Très connoté, notamment à cause du titre Careless Whispers de George Michael qui occupe une place de choix dans l’imaginaire collectif, le saxophone reste à jamais associé à la séduction, à la romance. On peut aussi penser à Kenny G, un musicien dont le look semble tout droit tiré de la page frontispice d’un roman Harlequin. La mise en marché influence forcément l’impression qu’on se fait d’une musique. «C’est basé sur une multitude de facteurs, incluant l’imagerie visuelle», confirme Hubert.
D’abord photographe, Vendredi sur Mer mise sur des images évocatrices tout en se tenant loin de l’esthétique des Pussycats Dolls ou de Britney Spears, par exemple. Ses vidéoclips sont ludiques et inclusifs. «Alice Kong a réalisé tous mes clips. Sa marque de fabrique, c’est de représenter des gens qui s’embrassent tout le temps et c’était quelque chose qui me plaisait aussi. J’y suis particulièrement attachée parce que c’est pas quelque chose qu’on voit fréquemment. J’essaie […] de ne pas faire en sorte que les acteurs dans mes clips soient sexualisés pour qu’il y ait du clic. Je ne suis pas du tout dans cette démarche-là.»

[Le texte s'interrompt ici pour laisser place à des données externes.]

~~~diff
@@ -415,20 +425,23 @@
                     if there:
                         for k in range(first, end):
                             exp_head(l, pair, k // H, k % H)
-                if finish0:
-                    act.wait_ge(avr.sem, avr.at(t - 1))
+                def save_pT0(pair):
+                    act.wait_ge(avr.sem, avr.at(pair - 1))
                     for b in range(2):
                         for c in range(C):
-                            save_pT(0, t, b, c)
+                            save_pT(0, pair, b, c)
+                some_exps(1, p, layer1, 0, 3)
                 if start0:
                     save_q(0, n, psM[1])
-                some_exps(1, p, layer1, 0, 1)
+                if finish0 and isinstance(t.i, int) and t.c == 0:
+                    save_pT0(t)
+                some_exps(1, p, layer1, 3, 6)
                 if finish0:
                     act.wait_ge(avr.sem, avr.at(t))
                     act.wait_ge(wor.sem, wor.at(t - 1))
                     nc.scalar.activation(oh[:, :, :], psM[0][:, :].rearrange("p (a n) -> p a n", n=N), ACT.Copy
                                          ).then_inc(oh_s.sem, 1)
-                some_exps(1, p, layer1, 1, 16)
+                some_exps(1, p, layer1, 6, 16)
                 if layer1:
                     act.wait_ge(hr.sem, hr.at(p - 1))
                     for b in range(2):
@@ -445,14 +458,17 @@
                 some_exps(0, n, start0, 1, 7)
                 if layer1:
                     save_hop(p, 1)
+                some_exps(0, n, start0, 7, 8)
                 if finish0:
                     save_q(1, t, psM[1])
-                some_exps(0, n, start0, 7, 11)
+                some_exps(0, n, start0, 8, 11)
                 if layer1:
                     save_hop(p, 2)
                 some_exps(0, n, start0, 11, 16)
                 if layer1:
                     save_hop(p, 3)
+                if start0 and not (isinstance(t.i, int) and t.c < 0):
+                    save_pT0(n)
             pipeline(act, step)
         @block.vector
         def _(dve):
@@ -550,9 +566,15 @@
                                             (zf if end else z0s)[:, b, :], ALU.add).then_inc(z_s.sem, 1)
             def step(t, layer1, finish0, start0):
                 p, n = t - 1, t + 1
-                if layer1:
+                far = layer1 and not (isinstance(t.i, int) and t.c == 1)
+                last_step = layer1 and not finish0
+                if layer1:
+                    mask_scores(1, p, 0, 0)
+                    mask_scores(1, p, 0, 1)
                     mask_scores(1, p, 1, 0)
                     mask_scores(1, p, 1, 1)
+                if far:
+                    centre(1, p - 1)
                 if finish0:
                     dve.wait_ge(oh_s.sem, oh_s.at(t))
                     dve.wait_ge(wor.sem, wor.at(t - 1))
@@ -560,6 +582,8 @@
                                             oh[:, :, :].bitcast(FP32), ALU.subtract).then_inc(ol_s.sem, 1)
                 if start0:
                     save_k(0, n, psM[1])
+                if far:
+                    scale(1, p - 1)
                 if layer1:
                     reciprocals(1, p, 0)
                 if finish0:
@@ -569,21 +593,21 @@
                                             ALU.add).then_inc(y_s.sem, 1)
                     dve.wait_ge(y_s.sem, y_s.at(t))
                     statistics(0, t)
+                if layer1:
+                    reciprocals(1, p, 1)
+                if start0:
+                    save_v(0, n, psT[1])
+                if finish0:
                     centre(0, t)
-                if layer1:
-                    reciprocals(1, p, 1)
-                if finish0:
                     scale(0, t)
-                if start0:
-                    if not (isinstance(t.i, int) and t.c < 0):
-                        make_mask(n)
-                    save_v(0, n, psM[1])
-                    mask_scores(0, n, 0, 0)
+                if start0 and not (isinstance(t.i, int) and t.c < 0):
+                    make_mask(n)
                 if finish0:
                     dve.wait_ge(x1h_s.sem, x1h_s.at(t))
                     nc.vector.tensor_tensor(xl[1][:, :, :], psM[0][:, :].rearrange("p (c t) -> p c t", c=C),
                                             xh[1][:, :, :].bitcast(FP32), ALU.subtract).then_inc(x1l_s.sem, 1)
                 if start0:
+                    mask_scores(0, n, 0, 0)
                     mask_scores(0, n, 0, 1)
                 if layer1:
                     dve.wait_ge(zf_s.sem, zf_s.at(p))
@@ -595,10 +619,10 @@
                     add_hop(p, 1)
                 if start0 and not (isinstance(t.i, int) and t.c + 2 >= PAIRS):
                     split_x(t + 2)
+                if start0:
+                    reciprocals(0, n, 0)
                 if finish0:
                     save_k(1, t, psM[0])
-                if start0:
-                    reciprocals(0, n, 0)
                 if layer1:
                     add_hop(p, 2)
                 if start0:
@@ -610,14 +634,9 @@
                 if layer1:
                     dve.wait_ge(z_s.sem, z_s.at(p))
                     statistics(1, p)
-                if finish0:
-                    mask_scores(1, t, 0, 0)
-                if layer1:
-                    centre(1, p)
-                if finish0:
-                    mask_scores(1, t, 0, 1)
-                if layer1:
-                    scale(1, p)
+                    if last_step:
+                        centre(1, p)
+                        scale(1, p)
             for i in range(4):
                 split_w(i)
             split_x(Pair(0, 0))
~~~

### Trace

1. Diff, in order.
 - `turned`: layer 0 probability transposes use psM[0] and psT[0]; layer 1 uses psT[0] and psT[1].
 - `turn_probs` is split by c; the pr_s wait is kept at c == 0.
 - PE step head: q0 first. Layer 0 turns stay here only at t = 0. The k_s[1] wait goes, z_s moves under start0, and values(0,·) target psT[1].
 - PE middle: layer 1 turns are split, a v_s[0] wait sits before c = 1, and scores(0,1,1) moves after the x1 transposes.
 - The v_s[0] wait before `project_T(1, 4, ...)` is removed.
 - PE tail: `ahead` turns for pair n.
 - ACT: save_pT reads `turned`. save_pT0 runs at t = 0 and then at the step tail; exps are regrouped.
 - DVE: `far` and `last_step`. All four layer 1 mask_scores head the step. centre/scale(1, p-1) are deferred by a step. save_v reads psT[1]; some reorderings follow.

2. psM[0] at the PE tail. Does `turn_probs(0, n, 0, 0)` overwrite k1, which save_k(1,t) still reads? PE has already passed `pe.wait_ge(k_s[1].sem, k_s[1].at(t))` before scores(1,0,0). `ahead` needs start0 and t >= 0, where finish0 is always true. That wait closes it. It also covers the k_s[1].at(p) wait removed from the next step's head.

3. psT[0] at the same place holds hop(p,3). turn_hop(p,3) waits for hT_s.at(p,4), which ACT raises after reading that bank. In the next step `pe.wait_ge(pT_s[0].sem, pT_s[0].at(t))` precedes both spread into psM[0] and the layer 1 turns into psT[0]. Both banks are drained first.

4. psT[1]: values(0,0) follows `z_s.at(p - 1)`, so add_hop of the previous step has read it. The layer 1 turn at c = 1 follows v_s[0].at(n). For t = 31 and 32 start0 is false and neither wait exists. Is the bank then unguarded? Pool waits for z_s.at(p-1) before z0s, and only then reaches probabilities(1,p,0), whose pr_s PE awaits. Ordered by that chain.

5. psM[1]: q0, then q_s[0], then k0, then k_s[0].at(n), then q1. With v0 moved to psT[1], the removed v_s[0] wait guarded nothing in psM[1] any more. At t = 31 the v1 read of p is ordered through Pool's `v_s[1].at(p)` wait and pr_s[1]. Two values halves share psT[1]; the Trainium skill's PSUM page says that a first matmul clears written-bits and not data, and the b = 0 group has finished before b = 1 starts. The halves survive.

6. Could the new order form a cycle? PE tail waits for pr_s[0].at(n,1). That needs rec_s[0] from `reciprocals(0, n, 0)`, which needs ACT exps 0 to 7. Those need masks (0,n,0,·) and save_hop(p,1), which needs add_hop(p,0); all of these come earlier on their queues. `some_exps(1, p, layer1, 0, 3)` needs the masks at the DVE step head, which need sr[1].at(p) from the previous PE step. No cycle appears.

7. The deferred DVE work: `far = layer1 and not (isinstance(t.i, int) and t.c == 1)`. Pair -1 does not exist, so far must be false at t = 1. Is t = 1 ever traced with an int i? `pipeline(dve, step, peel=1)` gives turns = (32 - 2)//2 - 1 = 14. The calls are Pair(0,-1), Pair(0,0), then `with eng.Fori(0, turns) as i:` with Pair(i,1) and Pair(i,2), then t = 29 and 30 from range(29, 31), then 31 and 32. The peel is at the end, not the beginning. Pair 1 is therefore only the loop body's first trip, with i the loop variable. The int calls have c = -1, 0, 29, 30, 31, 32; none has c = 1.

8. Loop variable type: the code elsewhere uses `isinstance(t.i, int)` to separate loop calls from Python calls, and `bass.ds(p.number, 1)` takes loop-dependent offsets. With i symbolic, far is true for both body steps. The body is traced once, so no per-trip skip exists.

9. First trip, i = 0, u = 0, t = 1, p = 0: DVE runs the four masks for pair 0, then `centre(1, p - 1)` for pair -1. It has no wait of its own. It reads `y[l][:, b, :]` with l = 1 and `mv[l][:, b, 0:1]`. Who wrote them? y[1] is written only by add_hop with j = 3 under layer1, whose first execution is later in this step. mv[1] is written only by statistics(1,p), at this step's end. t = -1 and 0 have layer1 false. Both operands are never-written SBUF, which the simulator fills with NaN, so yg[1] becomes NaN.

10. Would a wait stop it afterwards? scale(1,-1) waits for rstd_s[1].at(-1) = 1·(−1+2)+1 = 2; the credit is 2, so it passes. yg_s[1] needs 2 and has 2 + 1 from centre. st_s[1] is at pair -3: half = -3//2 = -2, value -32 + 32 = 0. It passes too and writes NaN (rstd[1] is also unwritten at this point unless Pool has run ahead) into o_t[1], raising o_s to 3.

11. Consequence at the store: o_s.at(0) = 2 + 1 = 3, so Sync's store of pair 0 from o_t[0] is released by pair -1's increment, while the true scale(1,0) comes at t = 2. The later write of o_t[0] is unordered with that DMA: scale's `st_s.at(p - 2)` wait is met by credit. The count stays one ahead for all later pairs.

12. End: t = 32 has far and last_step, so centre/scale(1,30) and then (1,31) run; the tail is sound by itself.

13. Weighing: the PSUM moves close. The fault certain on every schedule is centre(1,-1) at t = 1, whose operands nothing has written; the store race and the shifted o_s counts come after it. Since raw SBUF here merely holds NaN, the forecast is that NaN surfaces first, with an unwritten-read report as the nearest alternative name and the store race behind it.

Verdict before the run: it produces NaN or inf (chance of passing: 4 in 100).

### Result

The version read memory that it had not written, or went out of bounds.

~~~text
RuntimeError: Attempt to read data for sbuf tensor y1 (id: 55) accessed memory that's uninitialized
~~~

Avec son visuel érotique minimaliste, ces corps nus aux formes un peu abstraites, le duo Rhye annonce ses couleurs par l’entremise de leurs pochettes. C’est aussi l’un des groupes préférés de Sara Hini. «C’est vraiment associé à la première personne dont j’ai vraiment été amoureuse et avec qui j’avais réellement une belle connexion. C’est lui qui m’a initiée à leur musique et ça m’a particulièrement frappée. Depuis, je l’utilise dans beaucoup de contextes pour me coller avec quelqu’un.»
Parce qu’au-delà du tempo, des voix, des accords et même des genres, c’est souvent les souvenirs liés à une chanson qui peuvent faire naître le désir. Comme si, finalement, ces morceaux faisaient partie de la trame sonore de nos vies.